## Exercise goal
Below are the records; collect from them each line containing the string "bounds".

## Supplied entries
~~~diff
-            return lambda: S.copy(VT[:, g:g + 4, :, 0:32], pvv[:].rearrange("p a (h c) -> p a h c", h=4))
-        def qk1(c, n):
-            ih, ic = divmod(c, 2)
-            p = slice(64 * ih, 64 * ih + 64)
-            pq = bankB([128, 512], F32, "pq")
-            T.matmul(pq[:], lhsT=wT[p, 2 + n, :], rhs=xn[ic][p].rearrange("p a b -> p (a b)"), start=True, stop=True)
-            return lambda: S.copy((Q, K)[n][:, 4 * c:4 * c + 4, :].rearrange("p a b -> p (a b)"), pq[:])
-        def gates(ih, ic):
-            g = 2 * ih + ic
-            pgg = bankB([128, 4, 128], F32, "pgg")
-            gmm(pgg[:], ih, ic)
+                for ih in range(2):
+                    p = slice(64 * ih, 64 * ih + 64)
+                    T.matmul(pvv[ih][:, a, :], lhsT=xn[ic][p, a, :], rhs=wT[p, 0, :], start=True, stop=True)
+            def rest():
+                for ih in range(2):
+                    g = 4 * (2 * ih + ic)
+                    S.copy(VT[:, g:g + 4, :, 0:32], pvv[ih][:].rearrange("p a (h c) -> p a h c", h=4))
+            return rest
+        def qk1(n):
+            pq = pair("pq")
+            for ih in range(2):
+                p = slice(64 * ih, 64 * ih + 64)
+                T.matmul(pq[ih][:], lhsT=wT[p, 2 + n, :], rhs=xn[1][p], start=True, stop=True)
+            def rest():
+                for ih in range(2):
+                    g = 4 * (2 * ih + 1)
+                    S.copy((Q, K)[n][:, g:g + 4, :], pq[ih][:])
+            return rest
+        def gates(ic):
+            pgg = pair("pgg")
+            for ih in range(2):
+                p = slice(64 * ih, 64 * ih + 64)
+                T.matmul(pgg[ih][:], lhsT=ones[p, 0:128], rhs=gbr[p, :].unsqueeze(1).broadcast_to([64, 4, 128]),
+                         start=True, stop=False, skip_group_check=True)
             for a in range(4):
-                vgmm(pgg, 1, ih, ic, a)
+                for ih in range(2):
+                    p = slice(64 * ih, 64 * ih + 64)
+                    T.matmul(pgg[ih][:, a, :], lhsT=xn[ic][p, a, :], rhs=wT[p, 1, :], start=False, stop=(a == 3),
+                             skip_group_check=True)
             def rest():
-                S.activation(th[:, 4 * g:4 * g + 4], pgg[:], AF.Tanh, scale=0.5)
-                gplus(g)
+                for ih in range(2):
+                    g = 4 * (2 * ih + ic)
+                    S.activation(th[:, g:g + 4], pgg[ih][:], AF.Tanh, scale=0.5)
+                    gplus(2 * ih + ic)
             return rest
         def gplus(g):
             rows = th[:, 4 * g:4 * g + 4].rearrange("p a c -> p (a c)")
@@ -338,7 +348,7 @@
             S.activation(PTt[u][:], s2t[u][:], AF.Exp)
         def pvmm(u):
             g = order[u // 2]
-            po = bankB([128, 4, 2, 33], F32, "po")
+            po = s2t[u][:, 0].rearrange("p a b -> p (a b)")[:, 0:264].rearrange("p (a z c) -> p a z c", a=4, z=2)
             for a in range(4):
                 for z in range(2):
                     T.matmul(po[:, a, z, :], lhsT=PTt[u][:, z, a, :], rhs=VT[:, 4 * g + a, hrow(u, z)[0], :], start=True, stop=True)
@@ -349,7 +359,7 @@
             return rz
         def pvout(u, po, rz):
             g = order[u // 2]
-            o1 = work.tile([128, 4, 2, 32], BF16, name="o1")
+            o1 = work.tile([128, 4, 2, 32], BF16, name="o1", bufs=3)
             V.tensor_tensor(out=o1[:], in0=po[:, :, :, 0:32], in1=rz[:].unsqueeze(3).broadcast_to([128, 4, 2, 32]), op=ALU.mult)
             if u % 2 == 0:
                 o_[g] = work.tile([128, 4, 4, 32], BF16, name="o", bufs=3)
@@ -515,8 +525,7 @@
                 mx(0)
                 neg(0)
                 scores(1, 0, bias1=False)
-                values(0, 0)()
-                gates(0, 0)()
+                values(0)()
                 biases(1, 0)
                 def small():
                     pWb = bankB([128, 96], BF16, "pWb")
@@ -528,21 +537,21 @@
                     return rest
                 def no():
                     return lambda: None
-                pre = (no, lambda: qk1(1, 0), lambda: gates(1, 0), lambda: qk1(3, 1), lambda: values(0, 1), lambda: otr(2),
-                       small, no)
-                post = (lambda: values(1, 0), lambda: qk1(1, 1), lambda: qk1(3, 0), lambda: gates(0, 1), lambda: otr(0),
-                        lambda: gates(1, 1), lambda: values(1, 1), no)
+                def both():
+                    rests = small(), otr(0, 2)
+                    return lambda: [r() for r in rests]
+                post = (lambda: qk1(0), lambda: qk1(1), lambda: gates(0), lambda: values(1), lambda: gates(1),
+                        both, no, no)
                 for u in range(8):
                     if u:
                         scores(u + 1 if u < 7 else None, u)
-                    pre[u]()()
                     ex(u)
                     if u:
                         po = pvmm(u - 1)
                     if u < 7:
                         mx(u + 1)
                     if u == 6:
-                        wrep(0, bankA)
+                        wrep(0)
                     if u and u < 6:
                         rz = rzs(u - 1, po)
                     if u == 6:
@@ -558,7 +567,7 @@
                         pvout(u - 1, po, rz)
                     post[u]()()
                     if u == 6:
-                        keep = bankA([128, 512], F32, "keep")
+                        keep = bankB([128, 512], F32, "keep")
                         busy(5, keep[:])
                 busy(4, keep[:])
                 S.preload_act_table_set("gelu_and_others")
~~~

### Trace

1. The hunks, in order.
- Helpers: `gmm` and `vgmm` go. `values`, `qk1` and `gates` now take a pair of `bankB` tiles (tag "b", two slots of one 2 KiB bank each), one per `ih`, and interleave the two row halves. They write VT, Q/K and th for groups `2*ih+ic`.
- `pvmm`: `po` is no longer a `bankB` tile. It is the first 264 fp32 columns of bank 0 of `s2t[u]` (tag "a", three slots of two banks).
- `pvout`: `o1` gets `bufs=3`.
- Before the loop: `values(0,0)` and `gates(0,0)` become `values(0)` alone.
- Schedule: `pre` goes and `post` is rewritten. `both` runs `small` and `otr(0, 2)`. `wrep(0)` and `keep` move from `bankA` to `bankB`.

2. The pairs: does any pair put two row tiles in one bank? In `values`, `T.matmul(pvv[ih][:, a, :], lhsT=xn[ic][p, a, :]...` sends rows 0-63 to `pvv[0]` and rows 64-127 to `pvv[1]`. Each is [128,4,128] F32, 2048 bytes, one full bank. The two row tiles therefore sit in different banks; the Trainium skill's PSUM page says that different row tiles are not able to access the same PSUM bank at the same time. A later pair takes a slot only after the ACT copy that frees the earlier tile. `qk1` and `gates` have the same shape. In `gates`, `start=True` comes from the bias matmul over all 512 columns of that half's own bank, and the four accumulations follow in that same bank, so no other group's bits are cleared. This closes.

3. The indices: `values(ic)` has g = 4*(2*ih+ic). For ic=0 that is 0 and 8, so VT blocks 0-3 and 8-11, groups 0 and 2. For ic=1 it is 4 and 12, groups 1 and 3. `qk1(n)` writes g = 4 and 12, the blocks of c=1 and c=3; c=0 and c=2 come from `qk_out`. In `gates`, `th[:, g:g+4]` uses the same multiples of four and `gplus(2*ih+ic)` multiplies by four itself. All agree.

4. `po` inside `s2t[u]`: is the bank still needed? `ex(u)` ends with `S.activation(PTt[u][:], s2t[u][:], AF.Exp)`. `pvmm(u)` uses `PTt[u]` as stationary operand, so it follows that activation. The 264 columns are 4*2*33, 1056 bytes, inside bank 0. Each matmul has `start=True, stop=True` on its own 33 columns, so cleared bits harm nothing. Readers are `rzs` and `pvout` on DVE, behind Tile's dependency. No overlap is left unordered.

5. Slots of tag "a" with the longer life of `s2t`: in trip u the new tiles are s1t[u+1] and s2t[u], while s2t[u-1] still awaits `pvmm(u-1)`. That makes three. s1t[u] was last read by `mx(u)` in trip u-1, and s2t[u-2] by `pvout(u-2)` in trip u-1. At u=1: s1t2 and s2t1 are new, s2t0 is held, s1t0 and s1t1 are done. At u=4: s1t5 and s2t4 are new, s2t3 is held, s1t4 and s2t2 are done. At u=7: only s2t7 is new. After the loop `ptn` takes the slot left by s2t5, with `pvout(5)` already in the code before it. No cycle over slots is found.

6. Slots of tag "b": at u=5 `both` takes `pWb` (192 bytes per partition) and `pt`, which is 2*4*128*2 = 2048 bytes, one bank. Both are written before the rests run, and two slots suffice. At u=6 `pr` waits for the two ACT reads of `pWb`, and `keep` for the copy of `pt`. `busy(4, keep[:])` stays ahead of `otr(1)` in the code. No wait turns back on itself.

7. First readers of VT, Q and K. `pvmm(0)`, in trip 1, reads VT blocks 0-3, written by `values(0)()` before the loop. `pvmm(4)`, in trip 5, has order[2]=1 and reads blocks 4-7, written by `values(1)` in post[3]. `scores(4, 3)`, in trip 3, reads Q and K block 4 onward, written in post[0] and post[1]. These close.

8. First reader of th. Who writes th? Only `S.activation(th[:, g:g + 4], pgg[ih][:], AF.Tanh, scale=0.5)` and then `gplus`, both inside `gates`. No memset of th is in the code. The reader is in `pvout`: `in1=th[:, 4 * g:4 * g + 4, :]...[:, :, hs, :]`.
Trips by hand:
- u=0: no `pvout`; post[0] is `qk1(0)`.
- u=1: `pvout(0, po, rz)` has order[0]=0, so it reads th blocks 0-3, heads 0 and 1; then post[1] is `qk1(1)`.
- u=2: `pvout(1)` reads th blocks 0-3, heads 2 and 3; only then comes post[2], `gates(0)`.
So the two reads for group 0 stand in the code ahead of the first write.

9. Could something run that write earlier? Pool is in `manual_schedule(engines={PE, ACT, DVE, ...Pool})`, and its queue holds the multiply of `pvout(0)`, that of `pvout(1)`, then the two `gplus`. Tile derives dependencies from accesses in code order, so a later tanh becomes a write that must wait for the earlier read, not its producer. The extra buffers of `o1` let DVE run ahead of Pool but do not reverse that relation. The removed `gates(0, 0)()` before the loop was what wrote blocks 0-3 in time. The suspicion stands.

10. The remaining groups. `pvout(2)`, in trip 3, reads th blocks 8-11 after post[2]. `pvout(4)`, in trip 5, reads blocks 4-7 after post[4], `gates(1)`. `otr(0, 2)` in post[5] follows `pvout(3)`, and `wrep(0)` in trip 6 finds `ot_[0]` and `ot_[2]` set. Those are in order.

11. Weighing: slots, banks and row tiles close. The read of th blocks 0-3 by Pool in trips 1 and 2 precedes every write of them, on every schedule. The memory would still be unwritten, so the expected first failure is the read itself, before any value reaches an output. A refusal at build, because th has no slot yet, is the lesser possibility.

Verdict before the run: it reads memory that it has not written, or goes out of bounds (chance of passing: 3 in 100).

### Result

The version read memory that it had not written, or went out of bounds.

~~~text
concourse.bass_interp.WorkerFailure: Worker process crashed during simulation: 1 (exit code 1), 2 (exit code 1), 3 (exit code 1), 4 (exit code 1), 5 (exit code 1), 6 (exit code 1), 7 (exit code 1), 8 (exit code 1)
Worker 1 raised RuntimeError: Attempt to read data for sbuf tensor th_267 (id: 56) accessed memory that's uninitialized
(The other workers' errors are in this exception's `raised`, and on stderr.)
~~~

## Answer box
Verdict before the run: it reads memory that it has not written, or goes out of bounds (chance of passing: 3 in 100).
The version read memory that it had not written, or went out of bounds.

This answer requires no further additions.